EXERCISE PROMPT:
Return only the lines from the one containing "no row speaks." to the end of the entries below, exactly as written, both ends included.

Stored data:

※

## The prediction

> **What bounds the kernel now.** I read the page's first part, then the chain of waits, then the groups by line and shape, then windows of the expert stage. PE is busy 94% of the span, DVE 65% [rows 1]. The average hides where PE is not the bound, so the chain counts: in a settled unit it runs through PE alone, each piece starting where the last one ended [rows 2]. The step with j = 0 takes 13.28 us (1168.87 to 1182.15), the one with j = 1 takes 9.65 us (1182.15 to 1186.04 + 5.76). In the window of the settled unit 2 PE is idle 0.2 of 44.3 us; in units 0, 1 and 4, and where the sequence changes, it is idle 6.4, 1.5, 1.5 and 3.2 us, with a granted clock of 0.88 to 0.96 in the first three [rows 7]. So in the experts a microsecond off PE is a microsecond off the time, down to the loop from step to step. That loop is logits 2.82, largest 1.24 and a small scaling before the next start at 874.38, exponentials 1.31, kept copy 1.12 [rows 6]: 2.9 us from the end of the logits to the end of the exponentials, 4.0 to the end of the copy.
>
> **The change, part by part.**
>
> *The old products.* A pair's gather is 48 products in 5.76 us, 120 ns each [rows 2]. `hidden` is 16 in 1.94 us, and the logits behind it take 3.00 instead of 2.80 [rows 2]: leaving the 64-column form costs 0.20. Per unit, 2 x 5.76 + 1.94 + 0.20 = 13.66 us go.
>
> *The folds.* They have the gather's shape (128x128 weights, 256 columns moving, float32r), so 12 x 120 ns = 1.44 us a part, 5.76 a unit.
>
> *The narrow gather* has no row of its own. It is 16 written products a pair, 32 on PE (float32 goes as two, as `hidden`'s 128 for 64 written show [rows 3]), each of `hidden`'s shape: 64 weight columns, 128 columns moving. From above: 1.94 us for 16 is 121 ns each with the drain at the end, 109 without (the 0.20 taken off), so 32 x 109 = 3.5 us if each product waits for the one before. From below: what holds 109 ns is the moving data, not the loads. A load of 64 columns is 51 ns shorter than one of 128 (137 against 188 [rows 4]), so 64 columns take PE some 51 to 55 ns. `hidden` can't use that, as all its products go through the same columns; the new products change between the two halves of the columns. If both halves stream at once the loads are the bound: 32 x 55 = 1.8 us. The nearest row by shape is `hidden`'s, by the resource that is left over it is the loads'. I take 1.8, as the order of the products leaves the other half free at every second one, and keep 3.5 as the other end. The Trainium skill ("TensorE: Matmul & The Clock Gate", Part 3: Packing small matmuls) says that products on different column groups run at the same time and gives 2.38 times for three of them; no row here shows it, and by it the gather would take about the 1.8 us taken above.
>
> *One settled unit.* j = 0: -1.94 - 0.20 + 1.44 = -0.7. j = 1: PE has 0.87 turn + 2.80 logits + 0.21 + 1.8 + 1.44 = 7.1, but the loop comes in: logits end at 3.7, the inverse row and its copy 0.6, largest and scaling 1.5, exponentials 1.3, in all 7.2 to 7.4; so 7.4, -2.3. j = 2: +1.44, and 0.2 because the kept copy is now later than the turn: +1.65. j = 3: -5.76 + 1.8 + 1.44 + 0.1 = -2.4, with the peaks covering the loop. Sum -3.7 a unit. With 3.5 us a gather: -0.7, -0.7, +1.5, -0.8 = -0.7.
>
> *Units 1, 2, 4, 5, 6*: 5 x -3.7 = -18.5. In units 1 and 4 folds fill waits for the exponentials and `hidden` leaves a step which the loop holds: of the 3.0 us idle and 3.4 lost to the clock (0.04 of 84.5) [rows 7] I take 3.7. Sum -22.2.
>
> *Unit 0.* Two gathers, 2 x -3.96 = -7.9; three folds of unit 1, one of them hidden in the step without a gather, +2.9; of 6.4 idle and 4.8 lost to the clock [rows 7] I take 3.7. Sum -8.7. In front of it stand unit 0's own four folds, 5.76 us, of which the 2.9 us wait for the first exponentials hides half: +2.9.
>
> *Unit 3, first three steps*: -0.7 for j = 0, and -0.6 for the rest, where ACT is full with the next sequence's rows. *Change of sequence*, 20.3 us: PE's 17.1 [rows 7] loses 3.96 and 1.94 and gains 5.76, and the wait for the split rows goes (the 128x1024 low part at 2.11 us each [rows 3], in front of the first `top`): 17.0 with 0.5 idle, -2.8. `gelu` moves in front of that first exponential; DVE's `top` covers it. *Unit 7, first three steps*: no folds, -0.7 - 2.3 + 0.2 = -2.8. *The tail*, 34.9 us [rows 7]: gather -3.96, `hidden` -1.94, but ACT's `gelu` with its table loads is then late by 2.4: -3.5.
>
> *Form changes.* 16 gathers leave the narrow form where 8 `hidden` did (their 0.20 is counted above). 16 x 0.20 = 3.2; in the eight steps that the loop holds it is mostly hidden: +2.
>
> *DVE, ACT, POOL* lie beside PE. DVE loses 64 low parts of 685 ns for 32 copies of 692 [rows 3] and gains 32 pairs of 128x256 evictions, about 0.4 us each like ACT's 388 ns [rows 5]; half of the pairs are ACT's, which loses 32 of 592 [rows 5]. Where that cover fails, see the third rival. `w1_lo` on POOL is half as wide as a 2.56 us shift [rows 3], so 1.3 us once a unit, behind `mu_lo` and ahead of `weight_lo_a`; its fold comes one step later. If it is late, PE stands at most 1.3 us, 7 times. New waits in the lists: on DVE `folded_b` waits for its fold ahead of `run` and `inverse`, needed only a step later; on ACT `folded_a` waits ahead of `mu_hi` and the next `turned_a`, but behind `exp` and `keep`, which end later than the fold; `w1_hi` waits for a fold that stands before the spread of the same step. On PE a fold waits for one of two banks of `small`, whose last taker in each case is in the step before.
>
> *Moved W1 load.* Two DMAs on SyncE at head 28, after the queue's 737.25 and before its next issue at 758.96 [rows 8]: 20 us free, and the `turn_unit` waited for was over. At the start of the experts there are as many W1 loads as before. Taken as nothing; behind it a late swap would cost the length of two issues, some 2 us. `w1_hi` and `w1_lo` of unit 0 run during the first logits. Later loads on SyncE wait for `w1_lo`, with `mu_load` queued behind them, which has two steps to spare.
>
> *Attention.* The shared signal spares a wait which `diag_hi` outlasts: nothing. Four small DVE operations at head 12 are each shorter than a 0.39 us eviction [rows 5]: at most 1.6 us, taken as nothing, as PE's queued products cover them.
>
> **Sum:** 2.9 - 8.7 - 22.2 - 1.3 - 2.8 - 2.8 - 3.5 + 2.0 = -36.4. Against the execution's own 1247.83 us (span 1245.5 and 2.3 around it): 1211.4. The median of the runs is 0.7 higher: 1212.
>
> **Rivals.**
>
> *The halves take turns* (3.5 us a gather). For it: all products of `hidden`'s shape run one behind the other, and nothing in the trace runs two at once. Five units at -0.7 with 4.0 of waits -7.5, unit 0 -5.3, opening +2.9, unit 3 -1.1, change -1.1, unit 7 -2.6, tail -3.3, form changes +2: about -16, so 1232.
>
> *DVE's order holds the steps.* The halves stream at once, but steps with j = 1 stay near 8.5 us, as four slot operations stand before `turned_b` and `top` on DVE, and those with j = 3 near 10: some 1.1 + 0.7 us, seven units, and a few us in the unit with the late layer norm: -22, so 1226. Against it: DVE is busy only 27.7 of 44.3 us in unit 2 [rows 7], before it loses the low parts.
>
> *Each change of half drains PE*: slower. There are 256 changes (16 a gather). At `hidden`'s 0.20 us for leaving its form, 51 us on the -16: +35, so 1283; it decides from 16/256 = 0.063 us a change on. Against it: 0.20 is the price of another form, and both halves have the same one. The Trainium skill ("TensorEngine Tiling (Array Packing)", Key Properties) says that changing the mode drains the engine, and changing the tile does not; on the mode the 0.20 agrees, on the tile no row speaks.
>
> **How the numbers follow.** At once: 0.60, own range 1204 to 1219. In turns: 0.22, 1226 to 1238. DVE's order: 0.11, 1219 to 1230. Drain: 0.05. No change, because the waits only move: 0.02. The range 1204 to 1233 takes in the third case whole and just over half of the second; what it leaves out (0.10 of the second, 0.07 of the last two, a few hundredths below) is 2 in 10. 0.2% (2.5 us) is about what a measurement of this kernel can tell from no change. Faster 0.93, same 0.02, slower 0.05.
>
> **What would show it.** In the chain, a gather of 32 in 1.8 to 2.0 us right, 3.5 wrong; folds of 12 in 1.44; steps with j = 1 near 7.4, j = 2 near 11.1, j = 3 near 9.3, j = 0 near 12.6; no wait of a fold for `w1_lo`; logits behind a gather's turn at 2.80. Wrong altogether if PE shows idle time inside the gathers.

※

RESULT FOR THIS EXERCISE:
> *Each change of half drains PE*: slower. There are 256 changes (16 a gather). At `hidden`'s 0.20 us for leaving its form, 51 us on the -16: +35, so 1283; it decides from 16/256 = 0.063 us a change on. Against it: 0.20 is the price of another form, and both halves have the same one. The Trainium skill ("TensorEngine Tiling (Array Packing)", Key Properties) says that changing the mode drains the engine, and changing the tile does not; on the mode the 0.20 agrees, on the tile no row speaks.
>
> **How the numbers follow.** At once: 0.60, own range 1204 to 1219. In turns: 0.22, 1226 to 1238. DVE's order: 0.11, 1219 to 1230. Drain: 0.05. No change, because the waits only move: 0.02. The range 1204 to 1233 takes in the third case whole and just over half of the second; what it leaves out (0.10 of the second, 0.07 of the last two, a few hundredths below) is 2 in 10. 0.2% (2.5 us) is about what a measurement of this kernel can tell from no change. Faster 0.93, same 0.02, slower 0.05.
>
> **What would show it.** In the chain, a gather of 32 in 1.8 to 2.0 us right, 3.5 wrong; folds of 12 in 1.44; steps with j = 1 near 7.4, j = 2 near 11.1, j = 3 near 9.3, j = 0 near 12.6; no wait of a fold for `w1_lo`; logits behind a gather's turn at 2.80. Wrong altogether if PE shows idle time inside the gathers.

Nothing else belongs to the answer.